I am fairly new to programmer & 90% of my programming is in the data analyst space. Much of my work is reading in csv or excel files using the Pandas package. I program on a few different machines & use Dropbox to sync the csv files & then Github to manage the code side (not the csv files). The csv files need to stay on Dropbox, as other users of the data read them, too. Depending on what computer I'm on (work Mac vs. home Ubuntu), it's easy enough to read in the csv files on different computers using the OS module (something like this
os.chdir(os.path.join(os.getenv('HOME'), 'Dropbox/etc/etc))
This works regardless of Mac or Linux machine as long as Dropbox is in the default installation spot.

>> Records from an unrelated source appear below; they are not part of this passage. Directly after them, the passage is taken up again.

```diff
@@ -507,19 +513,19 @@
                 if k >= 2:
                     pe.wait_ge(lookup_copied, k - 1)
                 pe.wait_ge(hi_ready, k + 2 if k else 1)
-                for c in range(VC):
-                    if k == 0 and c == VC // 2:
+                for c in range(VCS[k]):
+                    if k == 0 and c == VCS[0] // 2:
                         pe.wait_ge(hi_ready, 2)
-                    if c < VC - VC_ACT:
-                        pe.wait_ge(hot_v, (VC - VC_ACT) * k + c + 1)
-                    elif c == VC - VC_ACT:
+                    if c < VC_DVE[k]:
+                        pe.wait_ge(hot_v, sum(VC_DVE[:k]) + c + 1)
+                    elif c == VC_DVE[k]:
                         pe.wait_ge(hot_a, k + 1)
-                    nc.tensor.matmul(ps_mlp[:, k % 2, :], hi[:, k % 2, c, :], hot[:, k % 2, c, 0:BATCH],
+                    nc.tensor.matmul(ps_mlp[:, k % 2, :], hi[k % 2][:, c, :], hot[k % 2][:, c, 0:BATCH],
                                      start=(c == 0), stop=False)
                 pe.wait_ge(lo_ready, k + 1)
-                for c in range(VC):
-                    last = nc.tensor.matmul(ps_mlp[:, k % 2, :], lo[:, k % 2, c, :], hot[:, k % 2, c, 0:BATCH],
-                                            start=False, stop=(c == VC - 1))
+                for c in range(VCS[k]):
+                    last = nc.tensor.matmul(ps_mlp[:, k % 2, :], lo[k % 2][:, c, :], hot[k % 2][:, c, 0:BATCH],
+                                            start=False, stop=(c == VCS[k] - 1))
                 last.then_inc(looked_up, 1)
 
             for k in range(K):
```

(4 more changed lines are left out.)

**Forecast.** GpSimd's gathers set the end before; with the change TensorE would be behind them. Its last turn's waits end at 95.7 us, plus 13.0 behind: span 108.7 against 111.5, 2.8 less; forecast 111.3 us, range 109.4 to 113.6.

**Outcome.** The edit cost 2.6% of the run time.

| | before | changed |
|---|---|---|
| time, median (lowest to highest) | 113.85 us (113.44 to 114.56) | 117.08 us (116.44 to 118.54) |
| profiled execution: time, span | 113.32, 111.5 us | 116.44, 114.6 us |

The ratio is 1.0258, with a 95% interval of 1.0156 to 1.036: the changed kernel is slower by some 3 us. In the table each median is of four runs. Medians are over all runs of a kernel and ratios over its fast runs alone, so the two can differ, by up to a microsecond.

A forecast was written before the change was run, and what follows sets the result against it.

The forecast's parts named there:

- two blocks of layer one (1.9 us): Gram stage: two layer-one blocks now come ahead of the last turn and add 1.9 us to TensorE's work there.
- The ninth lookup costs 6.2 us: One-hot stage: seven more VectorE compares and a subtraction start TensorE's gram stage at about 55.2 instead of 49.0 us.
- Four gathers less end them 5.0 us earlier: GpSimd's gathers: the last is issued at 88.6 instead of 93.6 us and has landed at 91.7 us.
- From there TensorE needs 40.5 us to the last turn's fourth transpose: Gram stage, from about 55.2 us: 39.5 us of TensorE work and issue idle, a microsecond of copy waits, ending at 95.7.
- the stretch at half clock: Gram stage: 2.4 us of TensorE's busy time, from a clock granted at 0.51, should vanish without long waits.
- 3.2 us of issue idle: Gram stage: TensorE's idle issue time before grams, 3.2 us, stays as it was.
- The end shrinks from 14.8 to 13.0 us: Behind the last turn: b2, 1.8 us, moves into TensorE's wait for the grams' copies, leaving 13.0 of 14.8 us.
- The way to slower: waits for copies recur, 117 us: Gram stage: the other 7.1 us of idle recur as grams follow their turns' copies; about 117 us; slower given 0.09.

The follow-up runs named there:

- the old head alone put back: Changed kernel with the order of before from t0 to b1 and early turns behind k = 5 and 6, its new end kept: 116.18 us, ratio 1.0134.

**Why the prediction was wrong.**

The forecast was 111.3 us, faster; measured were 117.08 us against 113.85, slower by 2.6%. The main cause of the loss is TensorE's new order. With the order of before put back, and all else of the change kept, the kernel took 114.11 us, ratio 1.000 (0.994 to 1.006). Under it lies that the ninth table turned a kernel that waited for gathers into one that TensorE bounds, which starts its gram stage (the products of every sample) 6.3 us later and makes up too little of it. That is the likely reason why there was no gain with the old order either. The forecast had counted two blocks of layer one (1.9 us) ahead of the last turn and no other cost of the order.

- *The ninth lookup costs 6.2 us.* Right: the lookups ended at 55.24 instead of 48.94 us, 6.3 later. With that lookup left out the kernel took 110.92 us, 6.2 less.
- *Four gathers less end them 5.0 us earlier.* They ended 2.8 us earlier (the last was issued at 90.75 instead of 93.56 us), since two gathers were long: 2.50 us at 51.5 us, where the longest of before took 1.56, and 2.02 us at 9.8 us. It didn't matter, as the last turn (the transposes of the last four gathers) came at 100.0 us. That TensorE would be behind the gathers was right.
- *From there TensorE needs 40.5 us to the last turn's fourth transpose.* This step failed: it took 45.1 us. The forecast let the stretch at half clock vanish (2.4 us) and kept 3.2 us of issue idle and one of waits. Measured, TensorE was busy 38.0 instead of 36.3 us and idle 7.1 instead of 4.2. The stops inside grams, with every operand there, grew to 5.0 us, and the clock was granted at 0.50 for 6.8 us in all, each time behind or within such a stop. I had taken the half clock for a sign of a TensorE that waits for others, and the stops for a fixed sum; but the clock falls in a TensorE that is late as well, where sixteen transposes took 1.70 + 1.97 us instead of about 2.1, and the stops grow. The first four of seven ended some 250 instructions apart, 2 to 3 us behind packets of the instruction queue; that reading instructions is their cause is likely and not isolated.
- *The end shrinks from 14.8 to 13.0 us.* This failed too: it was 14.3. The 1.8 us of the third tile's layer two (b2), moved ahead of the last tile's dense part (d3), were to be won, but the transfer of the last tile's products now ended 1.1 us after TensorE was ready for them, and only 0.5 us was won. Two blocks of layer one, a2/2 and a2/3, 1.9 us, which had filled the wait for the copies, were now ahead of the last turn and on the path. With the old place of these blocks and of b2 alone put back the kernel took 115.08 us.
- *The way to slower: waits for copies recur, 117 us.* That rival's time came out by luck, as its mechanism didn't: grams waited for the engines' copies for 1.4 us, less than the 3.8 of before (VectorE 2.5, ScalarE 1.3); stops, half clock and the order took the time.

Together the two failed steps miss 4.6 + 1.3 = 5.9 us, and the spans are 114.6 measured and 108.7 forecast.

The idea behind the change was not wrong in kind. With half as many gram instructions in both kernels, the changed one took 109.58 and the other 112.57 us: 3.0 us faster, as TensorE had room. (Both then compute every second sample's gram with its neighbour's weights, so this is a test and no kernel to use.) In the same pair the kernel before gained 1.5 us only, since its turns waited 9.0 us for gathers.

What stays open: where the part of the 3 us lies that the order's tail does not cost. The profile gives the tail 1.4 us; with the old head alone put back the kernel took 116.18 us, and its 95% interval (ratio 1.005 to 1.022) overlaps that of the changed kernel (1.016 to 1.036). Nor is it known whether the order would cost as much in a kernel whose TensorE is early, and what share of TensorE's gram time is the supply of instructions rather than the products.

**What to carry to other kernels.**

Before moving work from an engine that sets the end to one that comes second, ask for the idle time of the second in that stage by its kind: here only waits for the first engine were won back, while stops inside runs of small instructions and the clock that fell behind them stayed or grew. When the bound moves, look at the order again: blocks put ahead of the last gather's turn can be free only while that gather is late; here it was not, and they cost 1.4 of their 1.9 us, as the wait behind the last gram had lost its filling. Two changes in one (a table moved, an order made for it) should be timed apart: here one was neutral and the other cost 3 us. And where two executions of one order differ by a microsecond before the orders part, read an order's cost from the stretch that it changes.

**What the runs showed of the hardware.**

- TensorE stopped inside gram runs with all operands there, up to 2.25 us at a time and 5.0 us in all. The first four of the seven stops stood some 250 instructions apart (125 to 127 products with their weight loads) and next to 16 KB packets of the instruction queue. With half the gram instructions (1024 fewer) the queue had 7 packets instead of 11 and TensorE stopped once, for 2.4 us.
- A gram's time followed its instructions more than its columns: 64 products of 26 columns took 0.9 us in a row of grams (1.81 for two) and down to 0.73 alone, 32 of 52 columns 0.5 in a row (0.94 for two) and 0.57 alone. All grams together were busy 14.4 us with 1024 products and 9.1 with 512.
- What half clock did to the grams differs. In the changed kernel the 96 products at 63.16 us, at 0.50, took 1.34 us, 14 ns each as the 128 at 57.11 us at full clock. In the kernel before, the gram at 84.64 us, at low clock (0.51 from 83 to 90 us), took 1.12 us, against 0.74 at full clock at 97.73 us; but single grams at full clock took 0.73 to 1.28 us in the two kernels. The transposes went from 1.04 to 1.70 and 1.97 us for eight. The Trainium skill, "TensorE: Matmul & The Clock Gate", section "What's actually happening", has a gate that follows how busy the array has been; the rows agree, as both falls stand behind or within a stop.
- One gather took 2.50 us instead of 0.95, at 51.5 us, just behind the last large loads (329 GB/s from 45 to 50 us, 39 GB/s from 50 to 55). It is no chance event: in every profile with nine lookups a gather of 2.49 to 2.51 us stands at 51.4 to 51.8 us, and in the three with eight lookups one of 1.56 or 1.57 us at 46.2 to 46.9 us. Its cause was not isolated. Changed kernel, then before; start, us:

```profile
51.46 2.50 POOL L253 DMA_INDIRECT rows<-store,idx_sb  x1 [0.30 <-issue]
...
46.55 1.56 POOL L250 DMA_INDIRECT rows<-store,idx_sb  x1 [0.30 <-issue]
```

I've recently started using a Windows computer. My question - how does someone who uses Linux & Windows machines work with this? I can't seem to find an equivalent way to pull in the csv files with a Windows machine. I have searched around WSL but haven't been able to find a solution.
The goal is to write code that is agnostic to the OS. Any help would be greatly appreciated!
CodePudding user response:
The best way that works across platform is like below
import os
os.path.expanduser('~/Dropbox/etc/etc')
This command will auto expand the '~'
to your home directory.
CodePudding user response:
If you want to use pathlib
you can use Path.home()
to get the user's home directory or you can expand a given path relative to the user's home directory.
>>> from pathlib import Path
>>> Path.home()
PosixPath("/home/username") # linux
WindowsPath("C:\\Users\\Username") # windows
>>> Path("~/Dropbox/etc/etc").expanduser()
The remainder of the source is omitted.